Wilayah yang menjadi lokasi KKN tahun ini Kecamatan Padang Tualang (Kabupaten Langkat) dan Kecamatan Bendahara (Kabupaten Aceh Tamiang) dan Kecamatan Lokop (Kabupaten Aceh Timur). Namun kecamatan Lokop dikhususkan untuk Fakultas Tarbiyah dan Ilmu Keguruan (FTIK) dari Organisasi Mahasiswa (ORMAWA) dikarenakan para mahasiswa memilih pengabdian khusus atau pengabdian tematik.
Kepala Pusat Pengabdian Masyarakat LP2M IAIN Langsa, Rifyal Dahlawy Chalil, M.Sc., menyampaikan harapan dan target LP2M terhadap mahasiswa dan mahasiswi yang sedang melaksanakan KKN 2026. "Harapan kami di LP2M, karena ini KKN pertama setelah bencana di Aceh Tamiang dan Langkat, semoga mereka menjadi agen-agen perubahan yang memberikan perubahan kecil dengan kegiatan-kegiatan yang nanti mereka buat. Kemudian juga bisa memulihkan UMKM. Selain itu juga bisa bersama-sama menyemangati masyarakat. Diharapkan nanti kegiatan 17 Agustus yang ada di kecamatan maupun di desa itu bisa semarak dengan memberikan tawa ceria yang baru dengan lomba-lomba yang mereka buat nanti,"

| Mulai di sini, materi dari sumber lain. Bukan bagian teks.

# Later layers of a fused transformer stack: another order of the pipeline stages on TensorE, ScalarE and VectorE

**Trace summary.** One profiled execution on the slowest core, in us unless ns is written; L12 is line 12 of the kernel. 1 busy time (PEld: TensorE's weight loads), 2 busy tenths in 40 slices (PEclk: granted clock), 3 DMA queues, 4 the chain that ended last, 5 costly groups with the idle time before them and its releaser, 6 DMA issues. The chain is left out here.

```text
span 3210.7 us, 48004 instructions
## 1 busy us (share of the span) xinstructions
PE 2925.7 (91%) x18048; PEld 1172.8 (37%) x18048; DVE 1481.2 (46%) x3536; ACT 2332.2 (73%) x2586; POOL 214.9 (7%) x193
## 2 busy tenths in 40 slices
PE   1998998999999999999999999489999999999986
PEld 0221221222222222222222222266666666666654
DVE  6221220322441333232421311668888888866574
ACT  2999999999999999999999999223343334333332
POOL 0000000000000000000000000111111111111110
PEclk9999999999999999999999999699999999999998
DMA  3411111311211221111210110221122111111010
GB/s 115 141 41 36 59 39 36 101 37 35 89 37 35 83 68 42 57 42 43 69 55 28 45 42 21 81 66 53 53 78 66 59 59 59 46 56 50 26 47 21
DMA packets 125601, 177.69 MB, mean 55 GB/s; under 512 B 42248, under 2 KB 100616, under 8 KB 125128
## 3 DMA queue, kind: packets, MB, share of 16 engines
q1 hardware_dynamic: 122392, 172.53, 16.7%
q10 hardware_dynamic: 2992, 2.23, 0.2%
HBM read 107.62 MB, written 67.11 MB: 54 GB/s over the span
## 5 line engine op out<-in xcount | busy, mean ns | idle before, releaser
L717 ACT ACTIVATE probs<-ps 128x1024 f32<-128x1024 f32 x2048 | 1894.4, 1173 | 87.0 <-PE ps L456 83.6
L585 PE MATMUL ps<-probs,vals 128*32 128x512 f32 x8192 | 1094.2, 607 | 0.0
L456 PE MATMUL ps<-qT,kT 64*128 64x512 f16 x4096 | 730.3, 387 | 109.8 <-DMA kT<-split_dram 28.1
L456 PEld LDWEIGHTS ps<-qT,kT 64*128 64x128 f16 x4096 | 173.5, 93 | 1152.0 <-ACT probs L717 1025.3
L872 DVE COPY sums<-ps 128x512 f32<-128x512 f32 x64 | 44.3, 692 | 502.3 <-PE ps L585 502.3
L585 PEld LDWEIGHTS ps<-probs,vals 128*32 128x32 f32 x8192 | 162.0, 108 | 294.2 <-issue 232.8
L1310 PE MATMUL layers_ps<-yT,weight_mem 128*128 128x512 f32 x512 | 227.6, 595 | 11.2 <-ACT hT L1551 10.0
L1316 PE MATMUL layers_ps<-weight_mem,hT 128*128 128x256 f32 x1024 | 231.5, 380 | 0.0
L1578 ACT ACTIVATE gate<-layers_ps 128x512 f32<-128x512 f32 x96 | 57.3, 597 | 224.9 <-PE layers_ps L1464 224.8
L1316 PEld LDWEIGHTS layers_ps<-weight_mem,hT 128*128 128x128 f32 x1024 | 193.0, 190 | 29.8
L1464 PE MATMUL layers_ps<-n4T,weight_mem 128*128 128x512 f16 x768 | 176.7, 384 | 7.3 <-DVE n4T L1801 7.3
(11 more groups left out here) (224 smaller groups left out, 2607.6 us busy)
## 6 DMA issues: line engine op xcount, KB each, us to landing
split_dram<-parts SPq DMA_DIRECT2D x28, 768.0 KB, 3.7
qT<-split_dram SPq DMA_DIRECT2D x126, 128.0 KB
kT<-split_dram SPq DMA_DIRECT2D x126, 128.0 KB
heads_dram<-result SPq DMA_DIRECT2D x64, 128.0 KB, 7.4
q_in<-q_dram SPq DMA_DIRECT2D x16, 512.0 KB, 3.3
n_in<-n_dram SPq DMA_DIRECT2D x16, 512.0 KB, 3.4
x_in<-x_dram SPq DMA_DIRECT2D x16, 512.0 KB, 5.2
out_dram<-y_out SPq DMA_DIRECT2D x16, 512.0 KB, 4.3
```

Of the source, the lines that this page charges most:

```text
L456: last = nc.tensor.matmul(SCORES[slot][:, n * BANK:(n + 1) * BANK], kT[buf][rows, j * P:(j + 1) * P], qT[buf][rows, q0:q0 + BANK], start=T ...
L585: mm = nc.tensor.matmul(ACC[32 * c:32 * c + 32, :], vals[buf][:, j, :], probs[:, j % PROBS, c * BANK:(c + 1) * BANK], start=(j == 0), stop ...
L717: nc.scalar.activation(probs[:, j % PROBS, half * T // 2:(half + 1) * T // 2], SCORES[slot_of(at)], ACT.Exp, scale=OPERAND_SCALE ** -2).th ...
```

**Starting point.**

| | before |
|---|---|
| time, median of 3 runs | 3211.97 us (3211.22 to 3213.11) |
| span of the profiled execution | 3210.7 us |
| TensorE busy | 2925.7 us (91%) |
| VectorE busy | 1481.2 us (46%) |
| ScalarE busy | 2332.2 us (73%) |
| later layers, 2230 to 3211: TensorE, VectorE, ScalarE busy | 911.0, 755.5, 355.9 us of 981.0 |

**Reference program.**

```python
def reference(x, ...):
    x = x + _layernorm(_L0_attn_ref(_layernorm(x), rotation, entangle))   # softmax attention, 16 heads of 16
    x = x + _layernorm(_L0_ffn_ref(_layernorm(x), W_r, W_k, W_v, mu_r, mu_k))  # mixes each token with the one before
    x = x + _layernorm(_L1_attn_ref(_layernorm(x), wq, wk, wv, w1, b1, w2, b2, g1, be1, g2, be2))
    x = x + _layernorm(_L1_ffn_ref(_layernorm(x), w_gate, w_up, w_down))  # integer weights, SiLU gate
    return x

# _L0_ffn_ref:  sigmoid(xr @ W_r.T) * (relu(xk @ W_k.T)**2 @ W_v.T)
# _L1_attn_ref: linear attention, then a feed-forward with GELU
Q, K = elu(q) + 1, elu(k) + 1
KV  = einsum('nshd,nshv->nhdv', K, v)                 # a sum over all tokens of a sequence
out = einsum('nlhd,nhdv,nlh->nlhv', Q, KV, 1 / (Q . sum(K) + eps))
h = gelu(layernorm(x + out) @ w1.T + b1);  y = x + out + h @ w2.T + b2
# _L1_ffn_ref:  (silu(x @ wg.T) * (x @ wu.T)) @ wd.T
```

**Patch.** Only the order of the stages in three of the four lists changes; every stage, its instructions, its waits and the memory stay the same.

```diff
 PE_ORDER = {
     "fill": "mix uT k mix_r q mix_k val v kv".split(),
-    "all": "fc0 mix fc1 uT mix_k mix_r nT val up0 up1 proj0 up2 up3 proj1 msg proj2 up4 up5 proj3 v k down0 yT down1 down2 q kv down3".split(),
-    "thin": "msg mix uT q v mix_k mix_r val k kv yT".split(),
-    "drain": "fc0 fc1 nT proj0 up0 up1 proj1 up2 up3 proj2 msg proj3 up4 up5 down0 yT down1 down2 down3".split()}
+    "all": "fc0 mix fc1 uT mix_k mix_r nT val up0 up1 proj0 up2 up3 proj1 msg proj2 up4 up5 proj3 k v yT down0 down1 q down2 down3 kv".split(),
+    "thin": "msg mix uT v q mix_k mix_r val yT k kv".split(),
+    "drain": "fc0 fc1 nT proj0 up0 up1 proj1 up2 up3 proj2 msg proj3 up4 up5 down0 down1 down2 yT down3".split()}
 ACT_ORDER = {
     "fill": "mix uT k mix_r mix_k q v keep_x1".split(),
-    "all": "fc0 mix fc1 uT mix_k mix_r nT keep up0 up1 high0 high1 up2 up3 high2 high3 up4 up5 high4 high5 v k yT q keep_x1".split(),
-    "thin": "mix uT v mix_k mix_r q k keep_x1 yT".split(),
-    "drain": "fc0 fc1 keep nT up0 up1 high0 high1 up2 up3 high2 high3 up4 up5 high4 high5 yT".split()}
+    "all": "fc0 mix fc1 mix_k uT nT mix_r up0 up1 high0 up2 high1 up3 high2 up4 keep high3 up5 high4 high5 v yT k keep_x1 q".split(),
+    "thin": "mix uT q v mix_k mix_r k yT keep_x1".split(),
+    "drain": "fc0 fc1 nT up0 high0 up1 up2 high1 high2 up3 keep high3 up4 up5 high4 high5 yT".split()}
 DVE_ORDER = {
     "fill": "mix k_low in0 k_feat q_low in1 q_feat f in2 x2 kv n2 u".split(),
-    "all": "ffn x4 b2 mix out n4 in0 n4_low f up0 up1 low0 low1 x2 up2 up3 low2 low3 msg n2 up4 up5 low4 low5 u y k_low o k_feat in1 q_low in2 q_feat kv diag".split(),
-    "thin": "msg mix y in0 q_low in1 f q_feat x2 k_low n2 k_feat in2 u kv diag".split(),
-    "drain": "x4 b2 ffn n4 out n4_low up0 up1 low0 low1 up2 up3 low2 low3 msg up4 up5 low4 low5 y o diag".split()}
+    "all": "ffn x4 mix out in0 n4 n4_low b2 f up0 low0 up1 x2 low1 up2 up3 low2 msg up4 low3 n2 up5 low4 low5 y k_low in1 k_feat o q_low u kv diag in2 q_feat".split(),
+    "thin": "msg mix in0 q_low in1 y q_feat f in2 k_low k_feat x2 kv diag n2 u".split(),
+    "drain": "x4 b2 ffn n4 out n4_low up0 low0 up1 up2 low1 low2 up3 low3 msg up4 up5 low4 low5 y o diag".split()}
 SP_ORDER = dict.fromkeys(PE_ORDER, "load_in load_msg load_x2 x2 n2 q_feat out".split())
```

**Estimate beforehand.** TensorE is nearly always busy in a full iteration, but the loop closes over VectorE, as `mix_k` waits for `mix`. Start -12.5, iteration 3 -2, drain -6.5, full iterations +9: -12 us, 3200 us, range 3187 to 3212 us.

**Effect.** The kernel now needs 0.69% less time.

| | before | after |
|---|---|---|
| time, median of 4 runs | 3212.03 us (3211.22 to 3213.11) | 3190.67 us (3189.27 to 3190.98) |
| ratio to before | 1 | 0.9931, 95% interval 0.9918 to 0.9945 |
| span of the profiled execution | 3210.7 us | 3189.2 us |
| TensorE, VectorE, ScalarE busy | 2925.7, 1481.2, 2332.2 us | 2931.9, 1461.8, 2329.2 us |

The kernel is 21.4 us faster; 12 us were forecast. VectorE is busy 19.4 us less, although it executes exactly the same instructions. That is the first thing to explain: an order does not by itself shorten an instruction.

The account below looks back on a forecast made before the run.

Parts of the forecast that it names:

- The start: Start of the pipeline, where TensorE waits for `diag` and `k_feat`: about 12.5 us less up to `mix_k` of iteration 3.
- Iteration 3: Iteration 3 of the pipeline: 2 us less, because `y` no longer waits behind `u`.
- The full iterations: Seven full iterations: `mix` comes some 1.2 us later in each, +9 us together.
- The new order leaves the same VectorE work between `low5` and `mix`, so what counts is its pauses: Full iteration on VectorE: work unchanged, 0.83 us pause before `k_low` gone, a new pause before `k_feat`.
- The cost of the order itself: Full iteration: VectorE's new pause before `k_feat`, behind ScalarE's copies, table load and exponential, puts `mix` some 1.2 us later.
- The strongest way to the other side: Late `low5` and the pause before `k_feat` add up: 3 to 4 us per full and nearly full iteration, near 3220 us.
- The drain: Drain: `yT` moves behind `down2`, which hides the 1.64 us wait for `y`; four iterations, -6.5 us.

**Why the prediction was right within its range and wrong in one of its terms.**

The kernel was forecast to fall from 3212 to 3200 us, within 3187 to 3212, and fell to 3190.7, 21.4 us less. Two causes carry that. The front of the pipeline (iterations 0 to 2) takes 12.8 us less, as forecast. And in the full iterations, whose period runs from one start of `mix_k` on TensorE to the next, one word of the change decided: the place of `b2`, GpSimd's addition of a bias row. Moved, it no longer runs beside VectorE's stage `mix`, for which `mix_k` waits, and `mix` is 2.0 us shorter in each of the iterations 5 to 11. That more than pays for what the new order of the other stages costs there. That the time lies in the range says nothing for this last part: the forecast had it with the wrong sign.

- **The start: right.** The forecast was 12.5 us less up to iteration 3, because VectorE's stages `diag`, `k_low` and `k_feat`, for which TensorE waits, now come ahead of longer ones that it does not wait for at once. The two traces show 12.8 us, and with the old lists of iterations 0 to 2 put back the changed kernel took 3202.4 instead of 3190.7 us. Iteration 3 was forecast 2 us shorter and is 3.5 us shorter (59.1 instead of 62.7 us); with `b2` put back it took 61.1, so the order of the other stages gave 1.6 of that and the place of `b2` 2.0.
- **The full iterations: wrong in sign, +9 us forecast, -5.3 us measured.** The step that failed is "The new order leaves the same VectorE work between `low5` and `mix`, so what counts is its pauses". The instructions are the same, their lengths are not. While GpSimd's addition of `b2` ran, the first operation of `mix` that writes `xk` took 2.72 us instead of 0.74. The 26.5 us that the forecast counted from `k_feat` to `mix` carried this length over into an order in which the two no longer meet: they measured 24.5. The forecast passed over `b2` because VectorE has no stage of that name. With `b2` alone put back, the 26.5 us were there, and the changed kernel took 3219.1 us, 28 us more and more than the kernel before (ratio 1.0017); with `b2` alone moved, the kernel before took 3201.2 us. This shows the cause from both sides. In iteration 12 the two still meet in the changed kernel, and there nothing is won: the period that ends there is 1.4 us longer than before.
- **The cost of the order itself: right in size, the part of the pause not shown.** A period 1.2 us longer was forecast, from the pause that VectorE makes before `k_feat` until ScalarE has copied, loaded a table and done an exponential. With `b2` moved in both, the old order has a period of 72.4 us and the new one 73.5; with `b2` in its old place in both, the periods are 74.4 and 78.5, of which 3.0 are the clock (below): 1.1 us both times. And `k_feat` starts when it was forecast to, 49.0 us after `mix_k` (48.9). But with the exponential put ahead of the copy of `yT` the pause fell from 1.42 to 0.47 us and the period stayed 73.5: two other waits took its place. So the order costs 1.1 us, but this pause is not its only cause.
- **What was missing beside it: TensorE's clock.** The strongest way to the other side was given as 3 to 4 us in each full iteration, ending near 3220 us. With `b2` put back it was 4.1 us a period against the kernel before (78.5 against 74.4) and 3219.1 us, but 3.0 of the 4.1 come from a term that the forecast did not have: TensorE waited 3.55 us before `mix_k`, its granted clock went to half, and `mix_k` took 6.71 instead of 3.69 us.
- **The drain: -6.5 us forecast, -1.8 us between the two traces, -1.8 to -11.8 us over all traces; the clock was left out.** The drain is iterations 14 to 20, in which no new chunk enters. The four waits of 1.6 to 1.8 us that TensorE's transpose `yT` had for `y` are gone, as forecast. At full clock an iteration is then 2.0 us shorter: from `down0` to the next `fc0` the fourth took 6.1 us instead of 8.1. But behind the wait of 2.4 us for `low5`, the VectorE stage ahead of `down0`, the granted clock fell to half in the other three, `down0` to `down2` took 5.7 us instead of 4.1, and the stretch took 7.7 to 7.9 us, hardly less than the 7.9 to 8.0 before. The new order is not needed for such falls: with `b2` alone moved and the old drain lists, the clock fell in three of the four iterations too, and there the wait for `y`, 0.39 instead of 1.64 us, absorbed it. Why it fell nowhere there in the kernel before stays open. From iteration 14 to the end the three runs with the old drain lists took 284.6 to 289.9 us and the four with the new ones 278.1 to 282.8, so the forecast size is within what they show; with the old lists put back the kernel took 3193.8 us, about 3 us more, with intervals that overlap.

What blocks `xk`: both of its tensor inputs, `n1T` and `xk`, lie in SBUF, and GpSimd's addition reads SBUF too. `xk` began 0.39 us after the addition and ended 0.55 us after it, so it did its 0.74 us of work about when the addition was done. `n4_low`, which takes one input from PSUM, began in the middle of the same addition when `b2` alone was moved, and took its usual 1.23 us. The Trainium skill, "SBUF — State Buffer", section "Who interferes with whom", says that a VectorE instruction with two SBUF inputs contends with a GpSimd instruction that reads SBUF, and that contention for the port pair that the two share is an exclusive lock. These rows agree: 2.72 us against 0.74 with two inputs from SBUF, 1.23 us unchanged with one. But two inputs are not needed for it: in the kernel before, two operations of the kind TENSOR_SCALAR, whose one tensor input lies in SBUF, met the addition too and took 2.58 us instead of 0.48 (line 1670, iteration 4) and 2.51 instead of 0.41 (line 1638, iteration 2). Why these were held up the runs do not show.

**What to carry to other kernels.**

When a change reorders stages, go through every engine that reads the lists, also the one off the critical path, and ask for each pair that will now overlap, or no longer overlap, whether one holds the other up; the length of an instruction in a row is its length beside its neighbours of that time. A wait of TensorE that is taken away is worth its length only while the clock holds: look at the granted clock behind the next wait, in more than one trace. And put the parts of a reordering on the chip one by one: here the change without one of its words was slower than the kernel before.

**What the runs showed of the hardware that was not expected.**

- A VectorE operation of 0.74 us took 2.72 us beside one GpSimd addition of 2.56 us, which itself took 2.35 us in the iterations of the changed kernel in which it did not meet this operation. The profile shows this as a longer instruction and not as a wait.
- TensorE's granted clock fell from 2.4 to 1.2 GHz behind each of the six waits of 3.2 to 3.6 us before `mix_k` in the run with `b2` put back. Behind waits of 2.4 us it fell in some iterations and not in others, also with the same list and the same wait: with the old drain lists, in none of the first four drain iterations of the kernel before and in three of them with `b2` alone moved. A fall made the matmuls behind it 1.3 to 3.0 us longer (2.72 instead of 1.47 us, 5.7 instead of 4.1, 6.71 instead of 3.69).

Salah satu mahasiswi yang mengikuti KKN, Diah Kemala Dewi dari Kelompok 10, mengungkap kesannya selama proses keberangkatan. "Awalnya deg-degan sih, tapi akhirnya betah juga. Jujur, waktu pertama kali berangkat KKN tahun 2026 ini, rasanya campur aduk antara gugup dan bingung nanti bakal seperti apa hidup di desa orang. Tapi begitu sampai, semua rasa takut itu langsung hilang karena warga di sini menyambut kami dengan sangat hangat dan terbuka. Dan di KKN juga belajar banyak hal baru yang gak ada di kelas. Di sini aku belajar arti kebersamaan yang sesungguhnya. Mulai dari masak bareng teman-teman sekelompok dari berbagai jurusan,sampai mendengar cerita dan berbagi cerita bareng temen sekelompok," ungkapnya.
"Semoga program-program tersebut bisa terus berjalan dan membawa dampak positif jangka panjang buat warga desa. Dan juga kami bisa menjaga tali silaturahmi agar tidak putus," sambungnya.